■ What this task involves ■
Copy the data exactly from the line that contains "-577,9 +600,9 @@" through the line that contains "and blk >= 1", keeping both end lines and leaving out everything else.

■ Information shown ■
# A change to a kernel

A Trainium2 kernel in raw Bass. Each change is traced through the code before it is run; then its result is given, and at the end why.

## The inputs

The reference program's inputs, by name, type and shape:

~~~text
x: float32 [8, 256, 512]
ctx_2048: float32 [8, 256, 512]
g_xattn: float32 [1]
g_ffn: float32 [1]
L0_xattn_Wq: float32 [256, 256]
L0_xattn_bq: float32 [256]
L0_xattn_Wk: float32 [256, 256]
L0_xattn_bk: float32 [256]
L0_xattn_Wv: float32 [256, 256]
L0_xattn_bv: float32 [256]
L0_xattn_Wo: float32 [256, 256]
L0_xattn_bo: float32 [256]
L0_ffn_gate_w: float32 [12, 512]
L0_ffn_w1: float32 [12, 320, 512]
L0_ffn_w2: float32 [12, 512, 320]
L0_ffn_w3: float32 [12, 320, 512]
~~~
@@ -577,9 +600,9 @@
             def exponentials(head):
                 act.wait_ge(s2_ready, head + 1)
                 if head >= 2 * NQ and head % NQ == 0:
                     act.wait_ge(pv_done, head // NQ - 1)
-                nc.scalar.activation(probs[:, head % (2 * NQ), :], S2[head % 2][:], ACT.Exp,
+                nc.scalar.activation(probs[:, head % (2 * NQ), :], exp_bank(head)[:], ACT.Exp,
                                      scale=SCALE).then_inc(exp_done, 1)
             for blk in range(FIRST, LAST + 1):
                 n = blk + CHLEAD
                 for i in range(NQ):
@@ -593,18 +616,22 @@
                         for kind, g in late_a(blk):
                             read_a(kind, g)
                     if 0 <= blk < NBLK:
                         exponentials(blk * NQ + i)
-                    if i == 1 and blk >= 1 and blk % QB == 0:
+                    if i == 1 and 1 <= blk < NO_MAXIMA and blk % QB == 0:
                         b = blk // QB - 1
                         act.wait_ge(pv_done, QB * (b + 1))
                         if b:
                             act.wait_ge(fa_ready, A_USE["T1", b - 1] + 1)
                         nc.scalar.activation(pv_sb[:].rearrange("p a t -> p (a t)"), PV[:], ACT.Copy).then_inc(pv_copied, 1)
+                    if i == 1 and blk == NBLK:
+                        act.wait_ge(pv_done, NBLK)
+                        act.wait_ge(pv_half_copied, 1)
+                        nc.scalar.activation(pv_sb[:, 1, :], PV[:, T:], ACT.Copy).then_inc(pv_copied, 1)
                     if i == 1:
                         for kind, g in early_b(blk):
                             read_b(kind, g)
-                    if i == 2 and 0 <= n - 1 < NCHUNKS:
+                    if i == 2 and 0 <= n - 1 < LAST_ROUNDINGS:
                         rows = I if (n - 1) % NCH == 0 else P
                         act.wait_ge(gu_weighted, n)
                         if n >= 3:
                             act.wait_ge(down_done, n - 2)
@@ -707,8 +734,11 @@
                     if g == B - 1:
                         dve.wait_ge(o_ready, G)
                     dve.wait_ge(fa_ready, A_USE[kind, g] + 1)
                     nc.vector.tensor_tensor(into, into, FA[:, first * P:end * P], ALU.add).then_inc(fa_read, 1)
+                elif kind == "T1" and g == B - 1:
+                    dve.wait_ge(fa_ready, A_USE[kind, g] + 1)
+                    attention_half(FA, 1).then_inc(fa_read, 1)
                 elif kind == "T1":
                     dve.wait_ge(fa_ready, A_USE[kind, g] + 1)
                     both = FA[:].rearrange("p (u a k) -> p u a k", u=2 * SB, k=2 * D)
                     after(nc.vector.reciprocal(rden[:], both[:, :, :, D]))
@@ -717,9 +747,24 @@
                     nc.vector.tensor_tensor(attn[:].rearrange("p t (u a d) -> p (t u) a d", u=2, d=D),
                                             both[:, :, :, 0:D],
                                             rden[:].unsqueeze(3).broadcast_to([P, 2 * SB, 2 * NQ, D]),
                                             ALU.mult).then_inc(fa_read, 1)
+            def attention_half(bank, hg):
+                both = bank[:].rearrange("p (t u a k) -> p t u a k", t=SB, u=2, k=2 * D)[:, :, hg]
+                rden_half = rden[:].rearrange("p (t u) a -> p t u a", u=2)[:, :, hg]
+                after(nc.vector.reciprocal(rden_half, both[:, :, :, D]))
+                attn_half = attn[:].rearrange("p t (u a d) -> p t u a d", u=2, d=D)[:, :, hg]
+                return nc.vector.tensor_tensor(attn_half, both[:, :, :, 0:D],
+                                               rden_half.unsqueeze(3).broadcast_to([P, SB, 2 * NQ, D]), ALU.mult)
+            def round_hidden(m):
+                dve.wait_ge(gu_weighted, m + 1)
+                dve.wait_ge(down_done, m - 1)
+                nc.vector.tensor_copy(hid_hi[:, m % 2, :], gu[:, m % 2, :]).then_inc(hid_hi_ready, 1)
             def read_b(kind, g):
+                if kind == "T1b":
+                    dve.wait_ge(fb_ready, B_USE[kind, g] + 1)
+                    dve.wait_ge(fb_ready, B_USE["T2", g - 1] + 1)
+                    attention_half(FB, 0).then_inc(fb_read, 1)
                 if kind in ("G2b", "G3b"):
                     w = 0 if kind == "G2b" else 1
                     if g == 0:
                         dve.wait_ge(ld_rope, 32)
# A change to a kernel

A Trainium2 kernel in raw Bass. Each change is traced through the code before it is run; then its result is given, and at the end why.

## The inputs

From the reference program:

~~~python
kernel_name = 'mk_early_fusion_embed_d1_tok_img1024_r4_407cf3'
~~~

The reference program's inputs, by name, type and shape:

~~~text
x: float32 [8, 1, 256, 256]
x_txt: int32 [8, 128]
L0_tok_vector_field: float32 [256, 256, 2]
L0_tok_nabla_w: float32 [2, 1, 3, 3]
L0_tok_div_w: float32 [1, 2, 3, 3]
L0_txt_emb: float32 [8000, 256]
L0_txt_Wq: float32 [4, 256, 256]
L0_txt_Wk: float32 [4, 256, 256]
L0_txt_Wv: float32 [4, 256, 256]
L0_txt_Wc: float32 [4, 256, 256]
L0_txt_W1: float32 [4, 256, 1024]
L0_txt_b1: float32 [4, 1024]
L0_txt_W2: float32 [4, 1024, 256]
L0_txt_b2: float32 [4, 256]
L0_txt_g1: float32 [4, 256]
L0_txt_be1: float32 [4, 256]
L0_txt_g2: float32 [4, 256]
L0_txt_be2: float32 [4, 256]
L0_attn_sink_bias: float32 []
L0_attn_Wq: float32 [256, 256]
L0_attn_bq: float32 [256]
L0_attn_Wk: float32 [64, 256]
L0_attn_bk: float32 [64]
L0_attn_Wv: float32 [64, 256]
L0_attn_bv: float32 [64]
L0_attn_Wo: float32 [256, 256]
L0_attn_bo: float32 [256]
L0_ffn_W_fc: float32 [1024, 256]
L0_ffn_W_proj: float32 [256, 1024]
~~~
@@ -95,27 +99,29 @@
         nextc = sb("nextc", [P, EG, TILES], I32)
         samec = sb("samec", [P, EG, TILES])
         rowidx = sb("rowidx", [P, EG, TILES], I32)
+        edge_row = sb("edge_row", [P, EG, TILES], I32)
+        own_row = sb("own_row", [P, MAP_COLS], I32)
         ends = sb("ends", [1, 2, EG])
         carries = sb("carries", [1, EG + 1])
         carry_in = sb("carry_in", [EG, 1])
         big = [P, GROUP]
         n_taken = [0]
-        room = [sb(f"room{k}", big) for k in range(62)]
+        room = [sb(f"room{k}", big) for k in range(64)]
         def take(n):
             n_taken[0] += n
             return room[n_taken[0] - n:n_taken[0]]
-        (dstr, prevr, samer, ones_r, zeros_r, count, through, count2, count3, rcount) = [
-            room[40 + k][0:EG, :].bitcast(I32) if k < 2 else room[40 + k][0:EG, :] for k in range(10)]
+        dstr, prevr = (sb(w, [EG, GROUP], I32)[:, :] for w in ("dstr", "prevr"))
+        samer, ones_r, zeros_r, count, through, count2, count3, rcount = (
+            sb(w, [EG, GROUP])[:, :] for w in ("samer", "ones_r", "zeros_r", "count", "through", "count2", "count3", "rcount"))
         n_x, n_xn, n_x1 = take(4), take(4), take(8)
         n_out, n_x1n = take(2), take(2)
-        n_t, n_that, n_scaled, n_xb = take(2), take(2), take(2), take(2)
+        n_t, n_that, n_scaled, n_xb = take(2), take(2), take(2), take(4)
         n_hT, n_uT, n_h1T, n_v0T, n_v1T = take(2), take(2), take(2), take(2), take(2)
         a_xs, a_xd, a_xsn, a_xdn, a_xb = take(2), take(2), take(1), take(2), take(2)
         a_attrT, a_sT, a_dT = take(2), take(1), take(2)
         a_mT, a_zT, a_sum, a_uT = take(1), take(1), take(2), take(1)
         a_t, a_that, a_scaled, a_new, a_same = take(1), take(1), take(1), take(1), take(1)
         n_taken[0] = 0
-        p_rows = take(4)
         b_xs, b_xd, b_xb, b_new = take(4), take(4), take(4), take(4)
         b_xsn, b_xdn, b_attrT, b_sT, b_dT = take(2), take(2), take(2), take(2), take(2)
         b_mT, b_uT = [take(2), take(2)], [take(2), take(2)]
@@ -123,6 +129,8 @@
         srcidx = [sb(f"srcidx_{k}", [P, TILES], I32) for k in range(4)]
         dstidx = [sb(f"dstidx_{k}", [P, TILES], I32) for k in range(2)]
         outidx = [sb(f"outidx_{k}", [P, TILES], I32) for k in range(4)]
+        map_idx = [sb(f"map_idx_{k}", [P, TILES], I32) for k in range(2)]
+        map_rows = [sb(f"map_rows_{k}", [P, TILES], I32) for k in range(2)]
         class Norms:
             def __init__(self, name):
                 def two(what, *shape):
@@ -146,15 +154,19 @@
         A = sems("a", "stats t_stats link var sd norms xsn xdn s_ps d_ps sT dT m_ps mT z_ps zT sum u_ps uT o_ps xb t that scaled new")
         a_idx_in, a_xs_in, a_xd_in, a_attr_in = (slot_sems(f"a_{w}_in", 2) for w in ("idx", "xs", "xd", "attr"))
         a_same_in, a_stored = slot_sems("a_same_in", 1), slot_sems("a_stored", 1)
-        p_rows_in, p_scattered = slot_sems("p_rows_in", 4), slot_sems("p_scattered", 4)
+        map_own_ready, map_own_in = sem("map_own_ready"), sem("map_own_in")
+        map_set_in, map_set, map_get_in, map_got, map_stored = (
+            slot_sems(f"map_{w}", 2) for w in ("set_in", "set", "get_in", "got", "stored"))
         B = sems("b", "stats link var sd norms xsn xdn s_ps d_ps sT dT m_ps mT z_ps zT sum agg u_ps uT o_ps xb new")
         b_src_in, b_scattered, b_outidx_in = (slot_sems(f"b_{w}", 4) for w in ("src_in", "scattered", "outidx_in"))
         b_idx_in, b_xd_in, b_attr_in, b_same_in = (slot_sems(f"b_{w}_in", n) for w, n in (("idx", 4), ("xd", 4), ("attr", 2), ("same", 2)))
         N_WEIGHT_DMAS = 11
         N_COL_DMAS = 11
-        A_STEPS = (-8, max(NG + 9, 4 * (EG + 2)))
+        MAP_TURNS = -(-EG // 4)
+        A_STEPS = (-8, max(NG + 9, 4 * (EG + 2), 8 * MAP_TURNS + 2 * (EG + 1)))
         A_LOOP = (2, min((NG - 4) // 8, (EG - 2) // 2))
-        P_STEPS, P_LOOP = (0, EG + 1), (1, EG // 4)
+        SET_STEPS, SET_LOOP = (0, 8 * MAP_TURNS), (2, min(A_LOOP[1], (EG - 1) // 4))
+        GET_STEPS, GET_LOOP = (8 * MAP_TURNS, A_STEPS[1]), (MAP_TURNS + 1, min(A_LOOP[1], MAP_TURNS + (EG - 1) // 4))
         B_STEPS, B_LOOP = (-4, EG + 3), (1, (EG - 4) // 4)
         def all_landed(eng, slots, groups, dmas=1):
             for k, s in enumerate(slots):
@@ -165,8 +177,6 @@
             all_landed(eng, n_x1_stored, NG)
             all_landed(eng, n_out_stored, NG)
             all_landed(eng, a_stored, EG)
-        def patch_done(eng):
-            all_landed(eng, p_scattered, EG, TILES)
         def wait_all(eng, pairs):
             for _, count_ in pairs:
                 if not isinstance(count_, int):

■ Output ■
@@ -577,9 +600,9 @@
             def exponentials(head):
                 act.wait_ge(s2_ready, head + 1)
                 if head >= 2 * NQ and head % NQ == 0:
                     act.wait_ge(pv_done, head // NQ - 1)
-                nc.scalar.activation(probs[:, head % (2 * NQ), :], S2[head % 2][:], ACT.Exp,
+                nc.scalar.activation(probs[:, head % (2 * NQ), :], exp_bank(head)[:], ACT.Exp,
                                      scale=SCALE).then_inc(exp_done, 1)
             for blk in range(FIRST, LAST + 1):
                 n = blk + CHLEAD
                 for i in range(NQ):
@@ -593,18 +616,22 @@
                         for kind, g in late_a(blk):
                             read_a(kind, g)
                     if 0 <= blk < NBLK:
                         exponentials(blk * NQ + i)
-                    if i == 1 and blk >= 1 and blk % QB == 0:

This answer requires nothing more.